By sick of your sikh denial September 1, 2010 at 1:09 pm
Haley really does not have a clue about education. I am not quite sure that she even finished Clemson. If Haley wins, we all lose!
By reasonable September 1, 2010 at 3:19 pm
Thank you Ohnonotagain! I’ve said it before and I will say it again. I have put three children through private school. My very expensive choice but my choice. The politicians pushing this use it as a carrot to attract votes. The folks who would benefit from this are already able to make the choice. In truth, there are not hundreds of private schools out there offering a sound curriculum being taught by certified teachers. Most of the ones that do offer exceptional education are so expensive that the voucher amount would be great enough to allow the neediest kids to attend. Even if they did, the best schools have very limited enrollment and have high admission standards.
In all the years this has been an agenda item, I’ve not heard one proponent of this explain how this will benefit anyone other than those who can already afford private school.
By /b/ September 1, 2010 at 10:02 pm
“Tell me how the mother of a five kids in Allendale County with no job or who has to get up at 4 a.m. to ride a bus to Hilton Head to work in the hotels for near minimum wage can get her kid into a GOOD private school with a voucher plan, and I’ll support it.”

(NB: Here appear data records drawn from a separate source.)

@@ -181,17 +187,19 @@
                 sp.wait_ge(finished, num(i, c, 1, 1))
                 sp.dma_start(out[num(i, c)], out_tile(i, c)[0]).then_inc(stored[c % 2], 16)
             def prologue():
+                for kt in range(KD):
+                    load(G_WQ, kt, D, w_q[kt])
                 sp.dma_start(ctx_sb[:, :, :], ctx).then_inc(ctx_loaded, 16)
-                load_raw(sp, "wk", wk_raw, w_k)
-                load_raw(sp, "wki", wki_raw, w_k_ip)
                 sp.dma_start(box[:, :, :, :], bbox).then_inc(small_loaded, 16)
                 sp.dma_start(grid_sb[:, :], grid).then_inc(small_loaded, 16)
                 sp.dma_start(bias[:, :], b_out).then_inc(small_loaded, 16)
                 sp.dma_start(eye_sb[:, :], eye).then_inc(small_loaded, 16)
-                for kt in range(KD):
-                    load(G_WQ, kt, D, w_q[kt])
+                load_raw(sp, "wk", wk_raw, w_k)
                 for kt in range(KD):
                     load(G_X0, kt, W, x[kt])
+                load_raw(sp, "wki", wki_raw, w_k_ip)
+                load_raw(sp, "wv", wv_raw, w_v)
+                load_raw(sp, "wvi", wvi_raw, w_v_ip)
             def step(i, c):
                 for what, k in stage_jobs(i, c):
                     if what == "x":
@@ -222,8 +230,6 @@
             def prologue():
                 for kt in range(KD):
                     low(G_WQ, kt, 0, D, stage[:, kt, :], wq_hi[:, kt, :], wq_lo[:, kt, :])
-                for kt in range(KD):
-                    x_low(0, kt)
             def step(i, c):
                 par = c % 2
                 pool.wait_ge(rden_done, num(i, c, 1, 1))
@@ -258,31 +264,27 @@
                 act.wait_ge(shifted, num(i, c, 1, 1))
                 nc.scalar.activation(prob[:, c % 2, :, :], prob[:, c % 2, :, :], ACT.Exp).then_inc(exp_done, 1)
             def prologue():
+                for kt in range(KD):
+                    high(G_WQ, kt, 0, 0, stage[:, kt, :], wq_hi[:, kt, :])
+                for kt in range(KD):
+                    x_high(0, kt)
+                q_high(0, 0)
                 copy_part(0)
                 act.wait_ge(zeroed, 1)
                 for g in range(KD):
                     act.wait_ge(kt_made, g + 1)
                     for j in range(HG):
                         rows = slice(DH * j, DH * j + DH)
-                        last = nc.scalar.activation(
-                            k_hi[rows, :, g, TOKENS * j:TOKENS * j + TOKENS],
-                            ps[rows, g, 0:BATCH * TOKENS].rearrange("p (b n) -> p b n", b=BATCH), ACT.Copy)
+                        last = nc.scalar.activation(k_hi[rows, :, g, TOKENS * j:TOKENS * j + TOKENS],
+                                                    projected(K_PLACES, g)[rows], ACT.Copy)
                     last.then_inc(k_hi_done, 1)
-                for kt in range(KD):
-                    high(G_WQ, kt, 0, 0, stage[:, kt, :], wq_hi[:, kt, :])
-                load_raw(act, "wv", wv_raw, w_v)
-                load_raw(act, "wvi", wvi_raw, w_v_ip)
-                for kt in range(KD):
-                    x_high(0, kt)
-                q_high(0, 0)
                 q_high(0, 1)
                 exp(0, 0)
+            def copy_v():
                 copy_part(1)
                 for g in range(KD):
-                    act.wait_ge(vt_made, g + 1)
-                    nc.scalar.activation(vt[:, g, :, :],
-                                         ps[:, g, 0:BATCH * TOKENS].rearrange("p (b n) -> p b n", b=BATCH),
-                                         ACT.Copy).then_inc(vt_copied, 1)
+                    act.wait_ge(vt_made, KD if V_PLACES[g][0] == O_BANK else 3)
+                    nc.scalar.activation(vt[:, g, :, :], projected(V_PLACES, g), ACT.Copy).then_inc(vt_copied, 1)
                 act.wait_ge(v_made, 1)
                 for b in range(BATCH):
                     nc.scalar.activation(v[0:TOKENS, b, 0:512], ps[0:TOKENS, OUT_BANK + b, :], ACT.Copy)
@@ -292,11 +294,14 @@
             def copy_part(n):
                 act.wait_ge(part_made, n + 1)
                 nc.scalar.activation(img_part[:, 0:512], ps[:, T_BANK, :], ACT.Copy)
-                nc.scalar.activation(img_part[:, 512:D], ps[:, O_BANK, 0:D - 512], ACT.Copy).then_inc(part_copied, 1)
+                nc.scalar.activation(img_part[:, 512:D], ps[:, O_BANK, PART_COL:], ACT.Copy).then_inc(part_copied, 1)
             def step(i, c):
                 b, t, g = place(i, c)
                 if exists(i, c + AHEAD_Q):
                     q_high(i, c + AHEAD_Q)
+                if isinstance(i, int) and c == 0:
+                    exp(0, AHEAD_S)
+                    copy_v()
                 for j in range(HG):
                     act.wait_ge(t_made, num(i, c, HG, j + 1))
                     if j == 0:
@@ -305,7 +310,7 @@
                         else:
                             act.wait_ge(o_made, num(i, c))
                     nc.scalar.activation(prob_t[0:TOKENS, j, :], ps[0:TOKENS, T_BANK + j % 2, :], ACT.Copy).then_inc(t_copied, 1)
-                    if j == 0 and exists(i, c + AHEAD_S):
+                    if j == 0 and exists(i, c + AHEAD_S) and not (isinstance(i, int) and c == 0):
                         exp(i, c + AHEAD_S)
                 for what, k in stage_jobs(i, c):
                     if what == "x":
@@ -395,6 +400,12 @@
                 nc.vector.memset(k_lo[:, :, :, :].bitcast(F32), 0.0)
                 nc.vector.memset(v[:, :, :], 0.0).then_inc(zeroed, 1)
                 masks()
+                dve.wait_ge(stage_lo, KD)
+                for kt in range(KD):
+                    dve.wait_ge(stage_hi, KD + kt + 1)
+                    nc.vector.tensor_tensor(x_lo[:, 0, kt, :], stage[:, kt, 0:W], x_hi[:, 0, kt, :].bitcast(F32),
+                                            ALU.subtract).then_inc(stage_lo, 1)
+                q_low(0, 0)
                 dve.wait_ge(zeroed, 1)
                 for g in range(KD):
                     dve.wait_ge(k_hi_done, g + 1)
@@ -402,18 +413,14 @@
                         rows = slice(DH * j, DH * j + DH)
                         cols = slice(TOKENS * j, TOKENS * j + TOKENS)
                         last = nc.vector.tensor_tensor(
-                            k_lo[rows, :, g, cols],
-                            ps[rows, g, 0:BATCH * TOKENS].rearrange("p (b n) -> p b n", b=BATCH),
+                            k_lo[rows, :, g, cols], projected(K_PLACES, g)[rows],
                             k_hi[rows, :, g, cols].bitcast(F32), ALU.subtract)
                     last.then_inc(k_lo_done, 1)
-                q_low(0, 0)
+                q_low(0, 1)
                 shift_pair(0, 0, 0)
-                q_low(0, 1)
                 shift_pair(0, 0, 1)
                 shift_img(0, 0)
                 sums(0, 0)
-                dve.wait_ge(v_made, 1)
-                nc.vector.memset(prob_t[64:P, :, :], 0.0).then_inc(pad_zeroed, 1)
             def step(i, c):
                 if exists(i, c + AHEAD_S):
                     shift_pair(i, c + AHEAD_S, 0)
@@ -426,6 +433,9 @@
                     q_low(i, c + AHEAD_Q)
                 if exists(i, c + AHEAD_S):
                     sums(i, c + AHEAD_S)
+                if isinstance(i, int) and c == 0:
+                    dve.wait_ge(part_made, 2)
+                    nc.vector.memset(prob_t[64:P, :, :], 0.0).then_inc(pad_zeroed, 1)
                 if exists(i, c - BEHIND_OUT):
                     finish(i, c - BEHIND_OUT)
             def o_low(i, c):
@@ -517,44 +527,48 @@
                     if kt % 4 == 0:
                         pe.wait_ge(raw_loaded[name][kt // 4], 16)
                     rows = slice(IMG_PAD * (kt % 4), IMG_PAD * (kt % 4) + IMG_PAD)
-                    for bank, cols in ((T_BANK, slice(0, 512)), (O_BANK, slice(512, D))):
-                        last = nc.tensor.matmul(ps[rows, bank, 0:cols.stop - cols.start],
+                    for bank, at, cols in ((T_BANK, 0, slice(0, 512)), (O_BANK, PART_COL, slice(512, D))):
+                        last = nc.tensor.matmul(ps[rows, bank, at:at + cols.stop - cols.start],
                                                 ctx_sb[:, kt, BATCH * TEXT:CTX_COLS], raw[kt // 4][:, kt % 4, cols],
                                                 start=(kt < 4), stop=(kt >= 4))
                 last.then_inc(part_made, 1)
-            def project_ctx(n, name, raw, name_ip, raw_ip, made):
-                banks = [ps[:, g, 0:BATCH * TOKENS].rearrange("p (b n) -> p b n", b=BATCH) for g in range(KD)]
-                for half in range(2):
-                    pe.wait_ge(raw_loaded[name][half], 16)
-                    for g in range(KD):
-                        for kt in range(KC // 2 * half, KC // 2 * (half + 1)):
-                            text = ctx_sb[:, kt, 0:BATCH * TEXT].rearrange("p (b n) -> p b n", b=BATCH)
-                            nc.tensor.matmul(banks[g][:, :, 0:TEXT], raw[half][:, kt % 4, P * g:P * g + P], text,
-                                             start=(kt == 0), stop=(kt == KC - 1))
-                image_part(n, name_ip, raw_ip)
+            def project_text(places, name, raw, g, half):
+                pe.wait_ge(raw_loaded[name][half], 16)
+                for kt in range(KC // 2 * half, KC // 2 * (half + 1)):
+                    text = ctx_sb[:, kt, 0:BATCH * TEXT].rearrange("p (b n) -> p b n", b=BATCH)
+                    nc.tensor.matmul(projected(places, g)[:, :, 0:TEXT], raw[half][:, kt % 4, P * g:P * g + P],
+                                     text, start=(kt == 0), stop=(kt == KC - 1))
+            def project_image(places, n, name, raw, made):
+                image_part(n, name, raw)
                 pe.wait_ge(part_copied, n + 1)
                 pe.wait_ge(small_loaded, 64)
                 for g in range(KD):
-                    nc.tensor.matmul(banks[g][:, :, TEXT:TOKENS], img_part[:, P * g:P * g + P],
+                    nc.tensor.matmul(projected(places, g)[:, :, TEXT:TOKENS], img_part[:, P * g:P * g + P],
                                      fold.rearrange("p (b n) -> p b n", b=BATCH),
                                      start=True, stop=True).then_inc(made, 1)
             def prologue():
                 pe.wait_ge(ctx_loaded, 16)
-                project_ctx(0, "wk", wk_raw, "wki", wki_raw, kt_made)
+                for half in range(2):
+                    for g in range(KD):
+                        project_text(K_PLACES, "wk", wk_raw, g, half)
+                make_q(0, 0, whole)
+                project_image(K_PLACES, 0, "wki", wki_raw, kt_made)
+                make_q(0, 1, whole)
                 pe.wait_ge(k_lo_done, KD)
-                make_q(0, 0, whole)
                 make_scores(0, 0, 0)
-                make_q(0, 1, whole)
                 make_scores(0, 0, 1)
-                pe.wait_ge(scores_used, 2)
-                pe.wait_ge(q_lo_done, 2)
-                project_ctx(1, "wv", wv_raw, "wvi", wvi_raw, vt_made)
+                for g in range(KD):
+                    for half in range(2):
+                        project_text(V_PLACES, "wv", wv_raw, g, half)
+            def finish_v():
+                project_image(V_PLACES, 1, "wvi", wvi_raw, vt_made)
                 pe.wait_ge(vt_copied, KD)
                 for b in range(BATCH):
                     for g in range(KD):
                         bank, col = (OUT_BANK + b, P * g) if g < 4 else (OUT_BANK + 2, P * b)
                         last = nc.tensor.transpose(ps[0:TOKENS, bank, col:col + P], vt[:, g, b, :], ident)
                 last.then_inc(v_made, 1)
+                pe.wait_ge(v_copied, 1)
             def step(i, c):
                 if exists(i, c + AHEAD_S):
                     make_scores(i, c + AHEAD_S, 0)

Tell her she made five mistakes, and not to breed what you can’t feed.
Teach BIRTH CONTROL in schools and we’d have fewer accidental trailer trash/hood rats overtaxing the system.

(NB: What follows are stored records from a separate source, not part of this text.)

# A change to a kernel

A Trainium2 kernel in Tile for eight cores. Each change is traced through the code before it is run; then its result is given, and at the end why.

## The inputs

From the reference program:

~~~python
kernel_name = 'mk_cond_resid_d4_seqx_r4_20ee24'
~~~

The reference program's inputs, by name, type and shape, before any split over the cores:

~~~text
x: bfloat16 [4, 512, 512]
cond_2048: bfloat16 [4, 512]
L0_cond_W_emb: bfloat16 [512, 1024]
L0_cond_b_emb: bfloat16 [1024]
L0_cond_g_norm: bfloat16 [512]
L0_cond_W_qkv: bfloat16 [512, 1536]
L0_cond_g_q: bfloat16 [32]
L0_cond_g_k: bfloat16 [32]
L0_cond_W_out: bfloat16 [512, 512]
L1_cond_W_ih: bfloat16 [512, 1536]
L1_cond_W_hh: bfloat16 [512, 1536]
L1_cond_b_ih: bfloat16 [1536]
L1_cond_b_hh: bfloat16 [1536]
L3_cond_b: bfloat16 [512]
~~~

By Gene Simmons September 2, 2010 at 10:38 pm
Baker: I may be wrong but go back and read Tracy Edge’s bill again. He devotes more toward kids in poverty or with special needs than anyone.
By Gene Simmons September 2, 2010 at 10:45 pm
I though Robert Ford was the godfather SenATOR OF SCHOOL CHOICE?
By baker September 5, 2010 at 3:26 pm
Gene Simmons:
The “Educational Opportunity Act,” of which Tracy Edge was a co-sponsor, says this:
TO ALLOW A TAX CREDIT FOR A PERSON WHO PAID TUITION FOR A QUALIFYING STUDENT TO ATTEND AN INDEPENDENT OR PUBLIC SCHOOL UPON CERTAIN CONDITIONS DURING THE FIRST THREE FISCAL YEARS AFTER THE ENACTMENT OF THIS ACT, TO ALLOW A TAX CREDIT FOR A PERSON WHO PAID TUITION FOR ANY STUDENT WHO IS ENROLLED IN GRADES TWO THROUGH FOUR IN AN INDEPENDENT OR PUBLIC SCHOOL FOR THE FOURTH YEAR AFTER THE ENACTMENT OF THIS ACT, AND TO ALLOW A TAX CREDIT FOR A PERSON WHO PAID TUITION FOR ANY STUDENT ENROLLED IN ANY GRADE IN AN INDEPENDENT OR PUBLIC SCHOOL FOR EVERY FISCAL YEAR THEREAFTER;
As I understand it, this means that people who already have their children in private school would get a tax break. That would mean all the wealthy people in the state with their kids in private school would get a break. So, if very wealthy people with their kids at Porter Gaud create such a high tuition and high admission standards that very few poor children will have the chance to go there….then, they can essentially keep the poor kids out while they (the rich) get a tax break.
Moreover, how any fiscal conservative can be for such a plan is beyond me. If there are 40,000 or so kids in private school and the state gives something like a $2,500 per kid tax break, that’s a TON of money out of the public school system or out of the state budget or whatever. A HUGE public expense.